The other main part of an object is the surface colour; the texture, as it called. Unless you want the picture to look like it belongs in a children's colouring book, the texture for many objects has to be quite complex too. It is usually an image file done on something like Paintshop and then applied to the object. And the contours have to be exactly right too, otherwise you get weird white gaps appearing everywhere. You can control how opaque the model is too, how glossy it will be. And its reflective qualities, something called refraction, something else called displacement. And so on, until you start wanting to add a physics degree to the art and biology ones you have already had to get. Either that or you just wing it and hope for the best.

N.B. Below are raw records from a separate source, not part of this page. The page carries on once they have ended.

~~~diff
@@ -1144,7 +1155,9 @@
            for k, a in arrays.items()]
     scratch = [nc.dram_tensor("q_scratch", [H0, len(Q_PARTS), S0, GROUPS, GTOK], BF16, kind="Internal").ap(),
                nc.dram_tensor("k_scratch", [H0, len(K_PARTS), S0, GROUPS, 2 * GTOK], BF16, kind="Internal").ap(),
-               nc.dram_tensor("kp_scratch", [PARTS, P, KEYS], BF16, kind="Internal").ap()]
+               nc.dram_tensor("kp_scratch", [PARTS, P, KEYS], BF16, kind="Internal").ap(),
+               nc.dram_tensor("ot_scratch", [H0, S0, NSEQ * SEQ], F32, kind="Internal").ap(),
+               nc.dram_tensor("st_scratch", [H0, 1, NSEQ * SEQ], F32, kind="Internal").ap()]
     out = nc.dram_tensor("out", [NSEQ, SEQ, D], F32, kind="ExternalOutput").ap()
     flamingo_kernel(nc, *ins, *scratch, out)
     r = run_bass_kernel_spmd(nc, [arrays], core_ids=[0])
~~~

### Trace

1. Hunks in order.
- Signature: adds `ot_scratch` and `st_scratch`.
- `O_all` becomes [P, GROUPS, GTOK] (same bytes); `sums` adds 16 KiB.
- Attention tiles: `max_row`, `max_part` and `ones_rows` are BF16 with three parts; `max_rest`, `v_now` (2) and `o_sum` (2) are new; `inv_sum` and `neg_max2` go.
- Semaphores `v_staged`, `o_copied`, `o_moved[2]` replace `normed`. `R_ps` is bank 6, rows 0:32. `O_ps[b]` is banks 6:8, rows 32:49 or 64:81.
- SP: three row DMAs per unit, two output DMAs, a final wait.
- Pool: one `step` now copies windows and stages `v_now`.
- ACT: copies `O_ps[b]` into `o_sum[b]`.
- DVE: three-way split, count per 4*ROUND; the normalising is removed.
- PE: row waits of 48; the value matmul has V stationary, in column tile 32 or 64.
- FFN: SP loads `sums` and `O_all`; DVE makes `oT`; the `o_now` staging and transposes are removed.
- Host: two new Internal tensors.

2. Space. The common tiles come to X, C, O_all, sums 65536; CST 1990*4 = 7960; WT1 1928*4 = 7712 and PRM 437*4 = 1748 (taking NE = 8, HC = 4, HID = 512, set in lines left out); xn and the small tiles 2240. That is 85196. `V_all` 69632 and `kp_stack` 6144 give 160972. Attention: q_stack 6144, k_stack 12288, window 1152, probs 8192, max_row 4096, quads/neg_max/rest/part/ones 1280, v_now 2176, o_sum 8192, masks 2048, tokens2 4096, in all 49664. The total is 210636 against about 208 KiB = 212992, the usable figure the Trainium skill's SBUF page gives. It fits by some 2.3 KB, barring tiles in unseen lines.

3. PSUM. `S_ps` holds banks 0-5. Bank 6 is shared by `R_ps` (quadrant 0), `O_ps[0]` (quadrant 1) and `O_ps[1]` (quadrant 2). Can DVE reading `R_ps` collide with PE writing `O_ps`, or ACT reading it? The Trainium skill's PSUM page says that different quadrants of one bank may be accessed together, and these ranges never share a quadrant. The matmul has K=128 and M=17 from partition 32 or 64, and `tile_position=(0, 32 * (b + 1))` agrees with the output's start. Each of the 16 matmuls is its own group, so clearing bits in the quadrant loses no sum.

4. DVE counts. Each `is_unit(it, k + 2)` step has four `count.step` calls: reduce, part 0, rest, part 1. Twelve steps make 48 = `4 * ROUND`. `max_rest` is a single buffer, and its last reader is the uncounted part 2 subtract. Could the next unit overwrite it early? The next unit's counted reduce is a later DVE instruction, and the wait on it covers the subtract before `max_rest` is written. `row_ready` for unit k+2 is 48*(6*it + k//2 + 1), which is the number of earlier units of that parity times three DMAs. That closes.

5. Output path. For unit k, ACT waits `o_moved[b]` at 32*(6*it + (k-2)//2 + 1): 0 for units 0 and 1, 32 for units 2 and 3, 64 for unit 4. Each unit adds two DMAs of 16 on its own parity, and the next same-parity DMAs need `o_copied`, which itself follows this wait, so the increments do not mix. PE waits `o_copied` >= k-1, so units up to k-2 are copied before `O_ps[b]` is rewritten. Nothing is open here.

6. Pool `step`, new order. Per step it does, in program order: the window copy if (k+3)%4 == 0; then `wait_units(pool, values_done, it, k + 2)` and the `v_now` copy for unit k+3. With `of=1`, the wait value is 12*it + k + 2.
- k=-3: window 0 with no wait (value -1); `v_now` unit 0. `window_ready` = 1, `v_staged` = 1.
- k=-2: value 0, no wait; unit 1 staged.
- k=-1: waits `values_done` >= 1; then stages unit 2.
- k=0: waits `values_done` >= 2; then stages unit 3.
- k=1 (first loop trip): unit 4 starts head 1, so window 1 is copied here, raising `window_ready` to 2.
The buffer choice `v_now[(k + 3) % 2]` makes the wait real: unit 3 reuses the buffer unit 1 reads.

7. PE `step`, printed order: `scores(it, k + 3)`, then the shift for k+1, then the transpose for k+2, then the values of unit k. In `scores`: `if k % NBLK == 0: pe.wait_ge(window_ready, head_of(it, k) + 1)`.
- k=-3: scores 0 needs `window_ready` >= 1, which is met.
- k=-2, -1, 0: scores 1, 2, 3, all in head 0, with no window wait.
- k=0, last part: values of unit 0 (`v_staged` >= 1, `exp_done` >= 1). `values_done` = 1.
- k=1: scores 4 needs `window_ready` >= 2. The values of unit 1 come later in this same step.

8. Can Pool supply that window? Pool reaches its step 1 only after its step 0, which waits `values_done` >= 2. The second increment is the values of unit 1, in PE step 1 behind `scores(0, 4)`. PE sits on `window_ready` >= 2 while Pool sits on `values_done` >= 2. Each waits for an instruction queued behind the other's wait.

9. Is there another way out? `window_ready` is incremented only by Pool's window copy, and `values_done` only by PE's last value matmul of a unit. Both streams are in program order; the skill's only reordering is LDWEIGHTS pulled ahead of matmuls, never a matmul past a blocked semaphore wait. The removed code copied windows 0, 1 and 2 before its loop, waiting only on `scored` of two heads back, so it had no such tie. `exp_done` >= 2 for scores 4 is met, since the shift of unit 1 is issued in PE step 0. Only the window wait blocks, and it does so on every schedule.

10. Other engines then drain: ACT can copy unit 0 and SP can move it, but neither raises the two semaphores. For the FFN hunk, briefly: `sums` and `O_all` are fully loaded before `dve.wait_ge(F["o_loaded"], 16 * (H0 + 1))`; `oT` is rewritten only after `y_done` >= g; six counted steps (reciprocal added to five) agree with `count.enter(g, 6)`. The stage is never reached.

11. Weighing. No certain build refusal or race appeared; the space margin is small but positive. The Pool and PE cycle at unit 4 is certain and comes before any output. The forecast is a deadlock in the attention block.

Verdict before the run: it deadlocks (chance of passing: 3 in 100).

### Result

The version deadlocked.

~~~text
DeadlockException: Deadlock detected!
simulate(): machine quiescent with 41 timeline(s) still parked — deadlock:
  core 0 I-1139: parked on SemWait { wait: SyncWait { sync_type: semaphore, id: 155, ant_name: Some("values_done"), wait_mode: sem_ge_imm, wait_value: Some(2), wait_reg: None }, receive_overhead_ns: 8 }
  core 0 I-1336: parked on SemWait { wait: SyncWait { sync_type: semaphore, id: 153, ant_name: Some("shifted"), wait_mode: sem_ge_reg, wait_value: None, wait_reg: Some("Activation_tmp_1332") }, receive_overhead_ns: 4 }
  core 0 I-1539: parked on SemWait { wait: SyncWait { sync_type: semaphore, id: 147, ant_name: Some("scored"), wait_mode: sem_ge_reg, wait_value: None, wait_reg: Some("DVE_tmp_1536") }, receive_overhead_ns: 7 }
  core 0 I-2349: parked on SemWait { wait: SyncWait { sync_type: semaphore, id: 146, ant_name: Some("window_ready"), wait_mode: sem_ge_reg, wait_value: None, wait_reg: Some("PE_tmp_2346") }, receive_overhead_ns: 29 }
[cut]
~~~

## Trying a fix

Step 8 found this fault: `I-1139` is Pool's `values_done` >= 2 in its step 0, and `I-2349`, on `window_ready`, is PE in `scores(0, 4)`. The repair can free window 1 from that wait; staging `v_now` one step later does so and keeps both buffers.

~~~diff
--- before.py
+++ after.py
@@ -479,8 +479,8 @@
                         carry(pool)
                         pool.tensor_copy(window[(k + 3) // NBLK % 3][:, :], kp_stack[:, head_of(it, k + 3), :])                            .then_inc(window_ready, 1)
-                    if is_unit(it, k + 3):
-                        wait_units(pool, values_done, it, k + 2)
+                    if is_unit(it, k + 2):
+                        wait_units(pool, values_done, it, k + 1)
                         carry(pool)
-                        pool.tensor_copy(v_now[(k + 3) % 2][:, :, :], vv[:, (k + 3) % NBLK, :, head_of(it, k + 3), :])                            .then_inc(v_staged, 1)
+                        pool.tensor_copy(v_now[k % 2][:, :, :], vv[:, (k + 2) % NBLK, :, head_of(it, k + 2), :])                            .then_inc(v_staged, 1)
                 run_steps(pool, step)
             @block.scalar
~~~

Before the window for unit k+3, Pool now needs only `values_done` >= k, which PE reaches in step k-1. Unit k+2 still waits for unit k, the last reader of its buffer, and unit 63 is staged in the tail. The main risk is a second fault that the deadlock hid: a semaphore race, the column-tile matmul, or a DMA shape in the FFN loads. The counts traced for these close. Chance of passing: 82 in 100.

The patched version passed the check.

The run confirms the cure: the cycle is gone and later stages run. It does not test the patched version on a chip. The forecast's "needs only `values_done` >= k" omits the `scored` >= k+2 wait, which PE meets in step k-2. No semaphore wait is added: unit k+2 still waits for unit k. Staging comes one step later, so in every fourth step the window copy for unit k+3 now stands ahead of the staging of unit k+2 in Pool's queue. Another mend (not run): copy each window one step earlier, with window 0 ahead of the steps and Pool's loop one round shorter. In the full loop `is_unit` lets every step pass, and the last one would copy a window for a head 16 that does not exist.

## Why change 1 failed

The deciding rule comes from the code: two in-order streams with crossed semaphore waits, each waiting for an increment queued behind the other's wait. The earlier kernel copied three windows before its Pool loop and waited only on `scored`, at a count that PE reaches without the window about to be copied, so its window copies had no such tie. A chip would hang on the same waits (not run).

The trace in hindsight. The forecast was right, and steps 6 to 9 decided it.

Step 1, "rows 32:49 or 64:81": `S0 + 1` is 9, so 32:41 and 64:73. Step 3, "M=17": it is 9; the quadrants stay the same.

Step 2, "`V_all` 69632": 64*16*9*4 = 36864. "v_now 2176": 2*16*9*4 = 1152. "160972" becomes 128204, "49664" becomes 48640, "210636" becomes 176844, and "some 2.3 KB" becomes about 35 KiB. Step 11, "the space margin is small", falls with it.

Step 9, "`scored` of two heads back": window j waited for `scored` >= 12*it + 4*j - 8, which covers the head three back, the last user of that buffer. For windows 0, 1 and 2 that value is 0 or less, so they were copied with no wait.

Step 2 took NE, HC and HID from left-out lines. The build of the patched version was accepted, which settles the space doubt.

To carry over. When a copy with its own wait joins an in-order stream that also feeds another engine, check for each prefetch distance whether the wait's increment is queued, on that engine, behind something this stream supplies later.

Finally, when you have all the objects positioned perfectly, when they are all coloured in right, when the camera angle is correct and the lights are gleaming... You hit Render. This turns the three dimensional model into a two dimensional image. More importantly, into a file which can be read quickly by any other computer in the world, rather than the 0.0001% which also have Daz installed. Or even something which can be printed out, if you are feeling quaint.
Then you peer at your render and finds it look rather different to spectacular figure which you first dreamed. So you go back to Daz, fiddle around with the dials again, bite your lip somewhat; and hit Render again. Then study the amended image, sigh some more, fiddle some more. And so the long night wears on; and so your youth slips away.